Perfektioniert wurde dieses System dann tatsächlich im Zeitalter der Aufklärung von den Enzyklopädisten. Die „Encyclopédie“, die Denis Diderot und Jean le Rond d’Alambert zwischen 1751 und 1776 in 35 Bänden herausgaben, wollte nicht nur die Gedanken ihrer Zeit zusammenfassen, sondern selbst auf die Zeitläufte Einfluß nehmen. Unter den Mitarbeitern der „Encyclopédie“ waren die großen Geister ihrer Zeit, neben den Herausgebern Voltaire, Montesquieu und Rousseau. Dabei bedienten sich Diderot und d’Alambert des gleichen Tricks wie Schedel und benutzten die konservativen Ansichten ihrer Zeitgenossen als Folie, um desto derber dreinzuschlagen. So sind alle Artikel der Enzyklopädie, die sich mit Klerus und Dogmatik beschäftigen, ausgesprochen orthodox (und machten damit der Zensur die Arbeit schwer). Die Tücke steckt im Detail, und das heißt bei der Enzyklopädie als Hypertext: in den Querverweisen. So enthält der Artikel Eucharestie im dritten Band eine mustergültige Abhandlung über die christliche Kommunion, am Ende aber den Hinweis: „Siehe Menschenfresser“.

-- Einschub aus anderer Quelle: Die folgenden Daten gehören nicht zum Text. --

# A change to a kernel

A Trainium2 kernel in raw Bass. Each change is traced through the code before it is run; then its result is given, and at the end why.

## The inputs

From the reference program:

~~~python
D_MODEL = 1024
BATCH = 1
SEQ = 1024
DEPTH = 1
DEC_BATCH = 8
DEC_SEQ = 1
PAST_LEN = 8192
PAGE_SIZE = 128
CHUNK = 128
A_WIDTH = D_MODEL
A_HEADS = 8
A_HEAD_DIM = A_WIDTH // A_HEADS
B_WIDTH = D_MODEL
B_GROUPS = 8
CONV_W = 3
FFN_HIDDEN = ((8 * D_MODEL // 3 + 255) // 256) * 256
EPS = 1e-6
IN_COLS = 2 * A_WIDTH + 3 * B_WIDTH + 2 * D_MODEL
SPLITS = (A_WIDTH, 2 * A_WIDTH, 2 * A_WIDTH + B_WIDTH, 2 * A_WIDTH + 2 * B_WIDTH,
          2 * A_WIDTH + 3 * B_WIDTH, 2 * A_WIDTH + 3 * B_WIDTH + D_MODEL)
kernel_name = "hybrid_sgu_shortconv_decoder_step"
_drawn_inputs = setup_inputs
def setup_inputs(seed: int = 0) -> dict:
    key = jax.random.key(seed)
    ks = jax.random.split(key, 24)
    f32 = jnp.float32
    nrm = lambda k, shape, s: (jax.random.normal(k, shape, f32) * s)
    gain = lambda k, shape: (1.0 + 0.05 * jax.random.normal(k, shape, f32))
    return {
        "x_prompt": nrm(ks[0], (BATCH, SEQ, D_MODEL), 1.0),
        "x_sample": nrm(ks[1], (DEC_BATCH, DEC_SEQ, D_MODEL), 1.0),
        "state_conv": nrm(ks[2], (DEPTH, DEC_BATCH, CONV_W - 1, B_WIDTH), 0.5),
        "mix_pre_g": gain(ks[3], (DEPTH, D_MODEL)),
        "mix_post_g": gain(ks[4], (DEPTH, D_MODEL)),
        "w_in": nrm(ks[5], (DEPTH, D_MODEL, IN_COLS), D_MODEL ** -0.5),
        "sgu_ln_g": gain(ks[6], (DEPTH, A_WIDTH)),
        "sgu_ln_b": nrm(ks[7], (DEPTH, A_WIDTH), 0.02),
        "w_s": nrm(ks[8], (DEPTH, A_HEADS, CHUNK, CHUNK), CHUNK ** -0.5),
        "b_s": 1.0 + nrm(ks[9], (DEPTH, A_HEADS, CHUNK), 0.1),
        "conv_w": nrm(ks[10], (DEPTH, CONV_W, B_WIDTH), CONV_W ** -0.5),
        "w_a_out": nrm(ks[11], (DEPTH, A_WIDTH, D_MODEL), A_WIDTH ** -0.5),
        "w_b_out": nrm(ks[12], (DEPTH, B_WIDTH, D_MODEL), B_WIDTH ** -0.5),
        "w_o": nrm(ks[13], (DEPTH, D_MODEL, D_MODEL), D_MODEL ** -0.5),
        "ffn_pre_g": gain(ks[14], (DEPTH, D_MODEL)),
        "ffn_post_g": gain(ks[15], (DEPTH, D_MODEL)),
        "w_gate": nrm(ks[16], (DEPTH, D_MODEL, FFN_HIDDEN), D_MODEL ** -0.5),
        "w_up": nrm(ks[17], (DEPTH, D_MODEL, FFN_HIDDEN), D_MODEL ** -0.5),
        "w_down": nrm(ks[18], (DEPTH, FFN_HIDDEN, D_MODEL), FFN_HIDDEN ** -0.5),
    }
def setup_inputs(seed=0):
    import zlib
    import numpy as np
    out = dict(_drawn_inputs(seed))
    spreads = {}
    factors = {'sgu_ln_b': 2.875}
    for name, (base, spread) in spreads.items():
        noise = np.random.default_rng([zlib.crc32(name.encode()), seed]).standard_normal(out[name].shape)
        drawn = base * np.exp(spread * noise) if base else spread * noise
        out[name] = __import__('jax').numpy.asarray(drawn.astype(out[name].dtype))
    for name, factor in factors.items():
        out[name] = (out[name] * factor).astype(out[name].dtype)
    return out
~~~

Diderots Enzyklopädie ist, bei allen Macken, die schon Diderot selbst so schmerzten, daß er später die Lust an dem Mammutprojekt verlor, einer der Grundtexte des europäischen Denkens. Das vollständige Fehlen einer halbwegs ordentlichen deutschsprachigen Ausgabe darum ein Skandalon. Was jetzt aber als Sonderband der „Anderen Bibliothek“ von Hans Magnus Enzensberger vorgelegt wird, betont den Skandal eher als ihn zu beseitigen. Anders als die Verlagsankündigung großmäulig behauptet, liegt damit nämlich keineswegs eine „wissenschaftlichen Ansprüchen“ Genüge tuende Ausgabe vor. Nirgends wird erklärt, nach welchen Kriterien eine Textauswahl stattfand, von Text- oder Quellenkritik gar nicht erst zu sprechen. Dafür „würzen“ die Herausgeber die historischen Texte als „besonderen Clou“ mit Dreingaben angeblich „zeitgenössischer wilder Denker“, unter denen sich mit Jutta Limbach und Daniel Cohn-Bendit das mittlerweile stinknormale bundesrepublikanische Establishment befindet. Zwerge auf den Schultern von Riesen wirken aber bekanntlich besonders klein … Damit nicht genug, sind noch Textsplitter der gefälligen Art von Lichtenberg über Georg Kreisler bis Robert Gernhard wahllos in dem Buch verteilt, so als wollten die Herausgeber um jeden Preis (der mit 77 Euro schon ziemlich happig ist) das verkaufen, was sie für „geistreich“ halten, und als ließen sie jedes Vertrauen in die Qualität der ursprünglichen Texte vermissen.

Dieser Artikel erschien nur in grob verkürzter Form in der taz, hier darum die von mir favorisierte Langfassung.